[Problem to solve]: From the data below, return the exact lines starting at the line containing "- j=1: DVE runs" and ending at the line containing "assert are unaffected.", both included, and nothing else.

+ + + + +

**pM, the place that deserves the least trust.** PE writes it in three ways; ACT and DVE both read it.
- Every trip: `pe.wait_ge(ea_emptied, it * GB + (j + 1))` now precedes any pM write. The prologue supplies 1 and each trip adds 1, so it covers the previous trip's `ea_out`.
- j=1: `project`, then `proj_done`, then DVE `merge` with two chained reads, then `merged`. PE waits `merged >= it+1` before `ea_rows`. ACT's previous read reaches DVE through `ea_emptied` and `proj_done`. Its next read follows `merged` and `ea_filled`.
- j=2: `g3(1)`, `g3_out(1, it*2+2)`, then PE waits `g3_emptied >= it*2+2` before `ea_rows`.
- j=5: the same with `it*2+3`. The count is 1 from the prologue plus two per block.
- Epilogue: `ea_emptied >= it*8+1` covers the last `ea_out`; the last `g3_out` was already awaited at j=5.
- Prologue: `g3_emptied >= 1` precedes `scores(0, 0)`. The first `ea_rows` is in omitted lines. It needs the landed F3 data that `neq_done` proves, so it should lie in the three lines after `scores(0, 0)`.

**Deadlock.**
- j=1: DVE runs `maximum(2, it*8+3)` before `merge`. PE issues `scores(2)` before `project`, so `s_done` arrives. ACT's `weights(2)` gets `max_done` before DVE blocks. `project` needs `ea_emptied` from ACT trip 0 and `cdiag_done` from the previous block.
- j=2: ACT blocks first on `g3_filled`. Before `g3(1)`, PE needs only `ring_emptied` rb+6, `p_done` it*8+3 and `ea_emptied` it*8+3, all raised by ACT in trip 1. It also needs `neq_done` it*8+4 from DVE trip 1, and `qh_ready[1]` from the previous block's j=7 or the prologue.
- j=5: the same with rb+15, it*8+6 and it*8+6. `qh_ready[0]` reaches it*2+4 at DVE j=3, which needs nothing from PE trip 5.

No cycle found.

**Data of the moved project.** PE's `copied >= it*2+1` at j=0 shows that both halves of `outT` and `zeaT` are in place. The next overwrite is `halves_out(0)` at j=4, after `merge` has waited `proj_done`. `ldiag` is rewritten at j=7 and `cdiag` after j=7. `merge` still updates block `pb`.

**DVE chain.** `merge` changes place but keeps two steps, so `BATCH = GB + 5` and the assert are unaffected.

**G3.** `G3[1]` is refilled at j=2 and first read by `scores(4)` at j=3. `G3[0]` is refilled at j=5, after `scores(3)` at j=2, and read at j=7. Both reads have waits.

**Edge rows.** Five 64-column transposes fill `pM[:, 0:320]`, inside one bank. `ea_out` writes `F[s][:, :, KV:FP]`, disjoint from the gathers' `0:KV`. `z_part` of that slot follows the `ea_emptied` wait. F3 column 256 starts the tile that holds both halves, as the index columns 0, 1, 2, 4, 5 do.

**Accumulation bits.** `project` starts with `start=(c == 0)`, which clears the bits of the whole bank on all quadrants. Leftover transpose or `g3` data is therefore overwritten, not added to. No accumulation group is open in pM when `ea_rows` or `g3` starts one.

+ + + + +

[Response to the exercise]:
- j=1: DVE runs `maximum(2, it*8+3)` before `merge`. PE issues `scores(2)` before `project`, so `s_done` arrives. ACT's `weights(2)` gets `max_done` before DVE blocks. `project` needs `ea_emptied` from ACT trip 0 and `cdiag_done` from the previous block.
- j=2: ACT blocks first on `g3_filled`. Before `g3(1)`, PE needs only `ring_emptied` rb+6, `p_done` it*8+3 and `ea_emptied` it*8+3, all raised by ACT in trip 1. It also needs `neq_done` it*8+4 from DVE trip 1, and `qh_ready[1]` from the previous block's j=7 or the prologue.
- j=5: the same with rb+15, it*8+6 and it*8+6. `qh_ready[0]` reaches it*2+4 at DVE j=3, which needs nothing from PE trip 5.

No cycle found.

**Data of the moved project.** PE's `copied >= it*2+1` at j=0 shows that both halves of `outT` and `zeaT` are in place. The next overwrite is `halves_out(0)` at j=4, after `merge` has waited `proj_done`. `ldiag` is rewritten at j=7 and `cdiag` after j=7. `merge` still updates block `pb`.

**DVE chain.** `merge` changes place but keeps two steps, so `BATCH = GB + 5` and the assert are unaffected.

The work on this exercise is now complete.